A moment of silence for the 15,000+ who have lost their J-jobs this year

At least 15,000 people have lost their jobs in the newspaper industry in 2009, News Cycle’s list of layoffs and buyouts now shows, and the list will grow before the year is out. While newspaper executives expect a better year in 2010, marketing pros are predicting further declines in print advertising revenue.

In December alone, 705 buyouts and layoffs have already been announced. That is the most in any single month since July. That means 15,093 people have received their pink slips or have opted into a buyout package in the newspaper industry this year.

In addition, there are fears of another round of layoffs at The Los Angeles Times that could reach as many as 40 people.

Reducing payroll expenses has had its anticipated effect on newspapers as profits are on the rise once again, as The Associated Press reported last week:

Gannett’s profit outlook is for earnings of 48 cents to 62 cents per share for the quarter. Analysts surveyed by Thomson Reuters are expecting, on average, a profit of 52 cents per share.
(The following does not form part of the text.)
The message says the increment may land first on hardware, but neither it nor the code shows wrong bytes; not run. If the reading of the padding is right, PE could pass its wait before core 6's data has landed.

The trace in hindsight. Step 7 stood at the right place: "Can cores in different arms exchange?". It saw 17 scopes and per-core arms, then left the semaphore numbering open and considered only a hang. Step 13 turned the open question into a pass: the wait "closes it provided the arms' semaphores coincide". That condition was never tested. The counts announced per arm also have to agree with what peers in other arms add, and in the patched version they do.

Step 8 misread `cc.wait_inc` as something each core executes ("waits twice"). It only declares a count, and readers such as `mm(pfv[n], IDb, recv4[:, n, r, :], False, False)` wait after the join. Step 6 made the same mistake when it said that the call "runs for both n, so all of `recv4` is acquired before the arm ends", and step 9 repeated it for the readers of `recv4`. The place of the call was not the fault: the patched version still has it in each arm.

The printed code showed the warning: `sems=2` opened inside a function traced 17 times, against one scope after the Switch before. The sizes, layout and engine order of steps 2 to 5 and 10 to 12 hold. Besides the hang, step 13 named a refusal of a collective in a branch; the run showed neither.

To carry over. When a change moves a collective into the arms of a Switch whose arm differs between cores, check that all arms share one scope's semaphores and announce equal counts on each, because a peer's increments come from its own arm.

Speaking at the UBS Media and Communications Conference, Chairman, CEO and President Craig A. Dubow said many of the changes the company made during the year were needed because of the economy, but they “also represent necessary permanent changes.” These changes have included hundreds of job cuts as the company grappled with an advertising slump made worse by the economic turmoil.

Dave Lougee, president of Gannett’s broadcast division, said the year is “ending decidedly different than it began and our underlying trends are now positive.”

The remarks from Gannett executives came a day after two other media companies, The New York Times Co. and McClatchy Co., signaled that advertising revenue declines won’t be as bad in the current quarter as earlier in the year.

Gannett, based in McLean, Va., had said last week it is reducing the newsroom staff at USA Today by 5 percent. On top of the 26 newsroom jobs at USA Today, 11 jobs will be cut at USA Weekend magazine, a weekly insert in other newspapers. Over the summer Gannett cut 3 percent of its total work force, or 1,400 positions.

So what about next year?

At the UBS convention in New York this month, there was optimism about an upturn in 2010. E.W. Scripps chief executive officer told one session that “in the longer run, we will need to add (newsroom) jobs, add content and raise (circulation) rates,” according to Poynter Media Business Analyst Rick Edmonds.

McClatchy chief executive officer Gary Pruitt said that the industry will perform “better than analysts’ expectations” in 2010, and have cut costs so deeply that they “stand to benefit from even the slightest uptick,” Edmonds reported.

But on the other hand, Geoff Ramsey, chief executive officer of eMarketer.com, foresees more of the same for traditional newspaper ad revenues in 2010.

Next year, while broadcast television, radio, newspaper and magazine spending continue to downsize, though more slowly than in 2009, online ad spending will enjoy a nice bump-up: eMarketer currently forecasts 5.5% growth. And the increase won’t all come from search—banner ads will grow 3.3%, and online video will jump by 40%.

A continued downturn in advertising for print content would mean only one thing: more layoffs. You simply do not need the numbers in personnel to produce an electronic verison of your news product as you do for a traditional print product.

Here are my lists of layoffs and buyouts in the newspaper industry so far this year. December’s growing list can be seen on the right column.

November — 293 people.
October — 375 people.
September — 347 people.
August — 425 people.
July — 2,505 people.
June — 318 people.
May — 1,084 people.
April — 1,350 people.
March — 3,943 people.
February — 1,492 people.
January — 2,256 people.

NOTE: Revised on Dec. 16, 2009 at 12:45 p.m. Eastern to fix a typo.

Seriously. Let’s take a moment to remember our colleagues who did not end the year surviving the layoffs. My thoughts are with them and their families as they are out there either trying to land another journalism job, or trying to launch new careers.